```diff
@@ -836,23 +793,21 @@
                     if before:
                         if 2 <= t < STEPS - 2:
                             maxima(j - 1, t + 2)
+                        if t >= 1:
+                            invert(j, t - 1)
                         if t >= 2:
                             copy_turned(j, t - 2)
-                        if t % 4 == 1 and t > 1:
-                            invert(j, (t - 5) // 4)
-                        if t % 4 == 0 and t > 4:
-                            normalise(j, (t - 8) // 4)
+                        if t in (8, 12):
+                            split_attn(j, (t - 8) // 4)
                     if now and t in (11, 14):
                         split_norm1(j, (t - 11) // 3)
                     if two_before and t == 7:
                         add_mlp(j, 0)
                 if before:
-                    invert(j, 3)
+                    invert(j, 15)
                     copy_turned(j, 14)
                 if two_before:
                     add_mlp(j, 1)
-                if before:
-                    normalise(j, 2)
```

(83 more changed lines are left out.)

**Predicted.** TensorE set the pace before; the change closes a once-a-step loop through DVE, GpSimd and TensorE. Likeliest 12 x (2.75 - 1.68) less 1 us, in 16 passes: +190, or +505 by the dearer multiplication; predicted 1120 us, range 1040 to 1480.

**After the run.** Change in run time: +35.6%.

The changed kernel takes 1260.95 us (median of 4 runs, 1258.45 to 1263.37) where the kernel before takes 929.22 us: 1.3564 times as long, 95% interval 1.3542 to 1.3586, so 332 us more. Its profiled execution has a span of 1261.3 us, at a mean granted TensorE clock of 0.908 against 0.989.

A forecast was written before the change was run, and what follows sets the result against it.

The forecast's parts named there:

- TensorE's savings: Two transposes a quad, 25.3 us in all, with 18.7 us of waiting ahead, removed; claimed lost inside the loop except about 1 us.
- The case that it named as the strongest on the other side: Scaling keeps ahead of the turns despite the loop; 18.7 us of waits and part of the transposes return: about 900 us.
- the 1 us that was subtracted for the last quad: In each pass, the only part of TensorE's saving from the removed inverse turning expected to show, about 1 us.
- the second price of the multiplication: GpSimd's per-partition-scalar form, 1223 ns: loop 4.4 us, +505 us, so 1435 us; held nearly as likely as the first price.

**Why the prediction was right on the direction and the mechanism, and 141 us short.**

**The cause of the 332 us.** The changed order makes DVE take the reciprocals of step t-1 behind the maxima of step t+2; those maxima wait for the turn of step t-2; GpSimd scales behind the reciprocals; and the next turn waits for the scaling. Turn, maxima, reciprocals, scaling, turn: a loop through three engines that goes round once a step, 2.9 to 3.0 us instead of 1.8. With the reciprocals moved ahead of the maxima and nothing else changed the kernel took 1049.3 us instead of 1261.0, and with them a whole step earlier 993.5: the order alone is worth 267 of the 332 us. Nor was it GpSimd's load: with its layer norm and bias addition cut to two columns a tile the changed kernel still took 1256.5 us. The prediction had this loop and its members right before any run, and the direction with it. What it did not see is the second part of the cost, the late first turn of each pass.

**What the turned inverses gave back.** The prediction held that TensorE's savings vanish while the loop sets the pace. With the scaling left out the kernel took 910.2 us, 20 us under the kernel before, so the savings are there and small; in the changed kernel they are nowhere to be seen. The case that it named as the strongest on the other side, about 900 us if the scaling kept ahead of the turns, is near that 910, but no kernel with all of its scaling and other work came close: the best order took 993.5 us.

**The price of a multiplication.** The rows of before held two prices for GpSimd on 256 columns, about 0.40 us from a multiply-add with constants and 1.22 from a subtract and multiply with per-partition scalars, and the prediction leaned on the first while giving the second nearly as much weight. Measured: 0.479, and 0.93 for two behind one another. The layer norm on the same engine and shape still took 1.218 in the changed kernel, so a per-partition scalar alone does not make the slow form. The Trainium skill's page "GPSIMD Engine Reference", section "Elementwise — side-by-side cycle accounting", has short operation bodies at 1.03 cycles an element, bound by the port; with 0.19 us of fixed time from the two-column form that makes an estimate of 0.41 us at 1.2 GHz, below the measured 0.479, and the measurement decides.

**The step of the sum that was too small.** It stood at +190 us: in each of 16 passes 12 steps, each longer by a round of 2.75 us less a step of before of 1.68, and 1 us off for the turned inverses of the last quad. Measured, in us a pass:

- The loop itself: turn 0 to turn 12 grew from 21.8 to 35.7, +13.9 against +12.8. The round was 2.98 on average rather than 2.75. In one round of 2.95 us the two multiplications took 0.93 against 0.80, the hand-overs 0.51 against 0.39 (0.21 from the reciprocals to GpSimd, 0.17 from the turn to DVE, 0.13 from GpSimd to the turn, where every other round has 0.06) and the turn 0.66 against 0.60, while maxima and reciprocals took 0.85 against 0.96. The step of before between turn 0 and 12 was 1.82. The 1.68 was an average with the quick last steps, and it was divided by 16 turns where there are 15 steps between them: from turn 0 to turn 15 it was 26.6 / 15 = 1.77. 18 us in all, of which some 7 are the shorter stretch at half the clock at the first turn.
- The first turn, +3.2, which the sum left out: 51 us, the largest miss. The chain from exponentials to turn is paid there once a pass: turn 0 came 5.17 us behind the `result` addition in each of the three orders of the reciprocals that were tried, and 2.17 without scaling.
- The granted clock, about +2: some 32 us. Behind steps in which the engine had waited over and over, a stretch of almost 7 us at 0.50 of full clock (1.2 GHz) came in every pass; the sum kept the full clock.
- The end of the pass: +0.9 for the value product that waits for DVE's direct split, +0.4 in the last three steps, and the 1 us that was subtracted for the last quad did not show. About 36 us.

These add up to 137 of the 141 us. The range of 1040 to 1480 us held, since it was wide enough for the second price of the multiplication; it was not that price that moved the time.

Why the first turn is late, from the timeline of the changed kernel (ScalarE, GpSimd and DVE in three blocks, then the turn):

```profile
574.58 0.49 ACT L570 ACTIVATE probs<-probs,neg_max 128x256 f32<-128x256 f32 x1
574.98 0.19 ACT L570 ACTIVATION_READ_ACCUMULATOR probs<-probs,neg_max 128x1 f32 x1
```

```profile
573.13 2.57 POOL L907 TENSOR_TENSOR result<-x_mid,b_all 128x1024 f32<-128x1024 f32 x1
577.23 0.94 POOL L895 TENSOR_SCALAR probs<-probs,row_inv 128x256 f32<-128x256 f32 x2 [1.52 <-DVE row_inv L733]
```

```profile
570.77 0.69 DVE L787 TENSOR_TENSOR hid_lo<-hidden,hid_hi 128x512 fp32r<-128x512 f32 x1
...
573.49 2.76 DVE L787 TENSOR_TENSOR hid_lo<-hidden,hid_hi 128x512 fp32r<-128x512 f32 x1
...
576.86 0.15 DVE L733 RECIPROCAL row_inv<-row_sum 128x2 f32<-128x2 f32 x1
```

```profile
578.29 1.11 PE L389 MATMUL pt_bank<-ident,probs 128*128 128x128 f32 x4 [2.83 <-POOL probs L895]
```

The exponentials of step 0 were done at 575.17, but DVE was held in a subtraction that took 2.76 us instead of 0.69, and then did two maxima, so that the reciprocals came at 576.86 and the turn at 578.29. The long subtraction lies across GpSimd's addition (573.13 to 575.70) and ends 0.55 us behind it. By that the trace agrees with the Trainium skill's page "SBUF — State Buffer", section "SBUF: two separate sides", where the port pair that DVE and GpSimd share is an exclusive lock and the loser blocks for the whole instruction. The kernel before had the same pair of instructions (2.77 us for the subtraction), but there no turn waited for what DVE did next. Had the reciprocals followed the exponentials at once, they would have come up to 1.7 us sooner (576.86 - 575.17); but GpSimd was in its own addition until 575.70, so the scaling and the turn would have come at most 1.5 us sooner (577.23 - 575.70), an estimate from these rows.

|---|

## What you should do:
Once you have read the material above, write all of it out again exactly.

## Answer to this task:
```diff
@@ -836,23 +793,21 @@
                     if before:
                         if 2 <= t < STEPS - 2:
                             maxima(j - 1, t + 2)
+                        if t >= 1:
+                            invert(j, t - 1)
                         if t >= 2:
                             copy_turned(j, t - 2)
-                        if t % 4 == 1 and t > 1:
-                            invert(j, (t - 5) // 4)
-                        if t % 4 == 0 and t > 4:
-                            normalise(j, (t - 8) // 4)
+                        if t in (8, 12):
+                            split_attn(j, (t - 8) // 4)
                     if now and t in (11, 14):
                         split_norm1(j, (t - 11) // 3)
                     if two_before and t == 7:
                         add_mlp(j, 0)
                 if before:
-                    invert(j, 3)
+                    invert(j, 15)
                     copy_turned(j, 14)
                 if two_before:
                     add_mlp(j, 1)
-                if before:
-                    normalise(j, 2)
```

(83 more changed lines are left out.)

**Predicted.** TensorE set the pace before; the change closes a once-a-step loop through DVE, GpSimd and TensorE. Likeliest 12 x (2.75 - 1.68) less 1 us, in 16 passes: +190, or +505 by the dearer multiplication; predicted 1120 us, range 1040 to 1480.

**After the run.** Change in run time: +35.6%.

The changed kernel takes 1260.95 us (median of 4 runs, 1258.45 to 1263.37) where the kernel before takes 929.22 us: 1.3564 times as long, 95% interval 1.3542 to 1.3586, so 332 us more. Its profiled execution has a span of 1261.3 us, at a mean granted TensorE clock of 0.908 against 0.989.

A forecast was written before the change was run, and what follows sets the result against it.

The forecast's parts named there:

- TensorE's savings: Two transposes a quad, 25.3 us in all, with 18.7 us of waiting ahead, removed; claimed lost inside the loop except about 1 us.
- The case that it named as the strongest on the other side: Scaling keeps ahead of the turns despite the loop; 18.7 us of waits and part of the transposes return: about 900 us.
- the 1 us that was subtracted for the last quad: In each pass, the only part of TensorE's saving from the removed inverse turning expected to show, about 1 us.
- the second price of the multiplication: GpSimd's per-partition-scalar form, 1223 ns: loop 4.4 us, +505 us, so 1435 us; held nearly as likely as the first price.

**Why the prediction was right on the direction and the mechanism, and 141 us short.**

**The cause of the 332 us.** The changed order makes DVE take the reciprocals of step t-1 behind the maxima of step t+2; those maxima wait for the turn of step t-2; GpSimd scales behind the reciprocals; and the next turn waits for the scaling. Turn, maxima, reciprocals, scaling, turn: a loop through three engines that goes round once a step, 2.9 to 3.0 us instead of 1.8. With the reciprocals moved ahead of the maxima and nothing else changed the kernel took 1049.3 us instead of 1261.0, and with them a whole step earlier 993.5: the order alone is worth 267 of the 332 us. Nor was it GpSimd's load: with its layer norm and bias addition cut to two columns a tile the changed kernel still took 1256.5 us. The prediction had this loop and its members right before any run, and the direction with it. What it did not see is the second part of the cost, the late first turn of each pass.

**What the turned inverses gave back.** The prediction held that TensorE's savings vanish while the loop sets the pace. With the scaling left out the kernel took 910.2 us, 20 us under the kernel before, so the savings are there and small; in the changed kernel they are nowhere to be seen. The case that it named as the strongest on the other side, about 900 us if the scaling kept ahead of the turns, is near that 910, but no kernel with all of its scaling and other work came close: the best order took 993.5 us.

**The price of a multiplication.** The rows of before held two prices for GpSimd on 256 columns, about 0.40 us from a multiply-add with constants and 1.22 from a subtract and multiply with per-partition scalars, and the prediction leaned on the first while giving the second nearly as much weight. Measured: 0.479, and 0.93 for two behind one another. The layer norm on the same engine and shape still took 1.218 in the changed kernel, so a per-partition scalar alone does not make the slow form. The Trainium skill's page "GPSIMD Engine Reference", section "Elementwise — side-by-side cycle accounting", has short operation bodies at 1.03 cycles an element, bound by the port; with 0.19 us of fixed time from the two-column form that makes an estimate of 0.41 us at 1.2 GHz, below the measured 0.479, and the measurement decides.

**The step of the sum that was too small.** It stood at +190 us: in each of 16 passes 12 steps, each longer by a round of 2.75 us less a step of before of 1.68, and 1 us off for the turned inverses of the last quad. Measured, in us a pass:

- The loop itself: turn 0 to turn 12 grew from 21.8 to 35.7, +13.9 against +12.8. The round was 2.98 on average rather than 2.75. In one round of 2.95 us the two multiplications took 0.93 against 0.80, the hand-overs 0.51 against 0.39 (0.21 from the reciprocals to GpSimd, 0.17 from the turn to DVE, 0.13 from GpSimd to the turn, where every other round has 0.06) and the turn 0.66 against 0.60, while maxima and reciprocals took 0.85 against 0.96. The step of before between turn 0 and 12 was 1.82. The 1.68 was an average with the quick last steps, and it was divided by 16 turns where there are 15 steps between them: from turn 0 to turn 15 it was 26.6 / 15 = 1.77. 18 us in all, of which some 7 are the shorter stretch at half the clock at the first turn.
- The first turn, +3.2, which the sum left out: 51 us, the largest miss. The chain from exponentials to turn is paid there once a pass: turn 0 came 5.17 us behind the `result` addition in each of the three orders of the reciprocals that were tried, and 2.17 without scaling.
- The granted clock, about +2: some 32 us. Behind steps in which the engine had waited over and over, a stretch of almost 7 us at 0.50 of full clock (1.2 GHz) came in every pass; the sum kept the full clock.
- The end of the pass: +0.9 for the value product that waits for DVE's direct split, +0.4 in the last three steps, and the 1 us that was subtracted for the last quad did not show. About 36 us.

These add up to 137 of the 141 us. The range of 1040 to 1480 us held, since it was wide enough for the second price of the multiplication; it was not that price that moved the time.

Why the first turn is late, from the timeline of the changed kernel (ScalarE, GpSimd and DVE in three blocks, then the turn):

```profile
574.58 0.49 ACT L570 ACTIVATE probs<-probs,neg_max 128x256 f32<-128x256 f32 x1
574.98 0.19 ACT L570 ACTIVATION_READ_ACCUMULATOR probs<-probs,neg_max 128x1 f32 x1
```

```profile
573.13 2.57 POOL L907 TENSOR_TENSOR result<-x_mid,b_all 128x1024 f32<-128x1024 f32 x1
577.23 0.94 POOL L895 TENSOR_SCALAR probs<-probs,row_inv 128x256 f32<-128x256 f32 x2 [1.52 <-DVE row_inv L733]
```

```profile
570.77 0.69 DVE L787 TENSOR_TENSOR hid_lo<-hidden,hid_hi 128x512 fp32r<-128x512 f32 x1
...
573.49 2.76 DVE L787 TENSOR_TENSOR hid_lo<-hidden,hid_hi 128x512 fp32r<-128x512 f32 x1
...
576.86 0.15 DVE L733 RECIPROCAL row_inv<-row_sum 128x2 f32<-128x2 f32 x1
```

```profile
578.29 1.11 PE L389 MATMUL pt_bank<-ident,probs 128*128 128x128 f32 x4 [2.83 <-POOL probs L895]
```

The exponentials of step 0 were done at 575.17, but DVE was held in a subtraction that took 2.76 us instead of 0.69, and then did two maxima, so that the reciprocals came at 576.86 and the turn at 578.29. The long subtraction lies across GpSimd's addition (573.13 to 575.70) and ends 0.55 us behind it. By that the trace agrees with the Trainium skill's page "SBUF — State Buffer", section "SBUF: two separate sides", where the port pair that DVE and GpSimd share is an exclusive lock and the loser blocks for the whole instruction. The kernel before had the same pair of instructions (2.77 us for the subtraction), but there no turn waited for what DVE did next. Had the reciprocals followed the exponentials at once, they would have come up to 1.7 us sooner (576.86 - 575.17); but GpSimd was in its own addition until 575.70, so the scaling and the turn would have come at most 1.5 us sooner (577.23 - 575.70), an estimate from these rows.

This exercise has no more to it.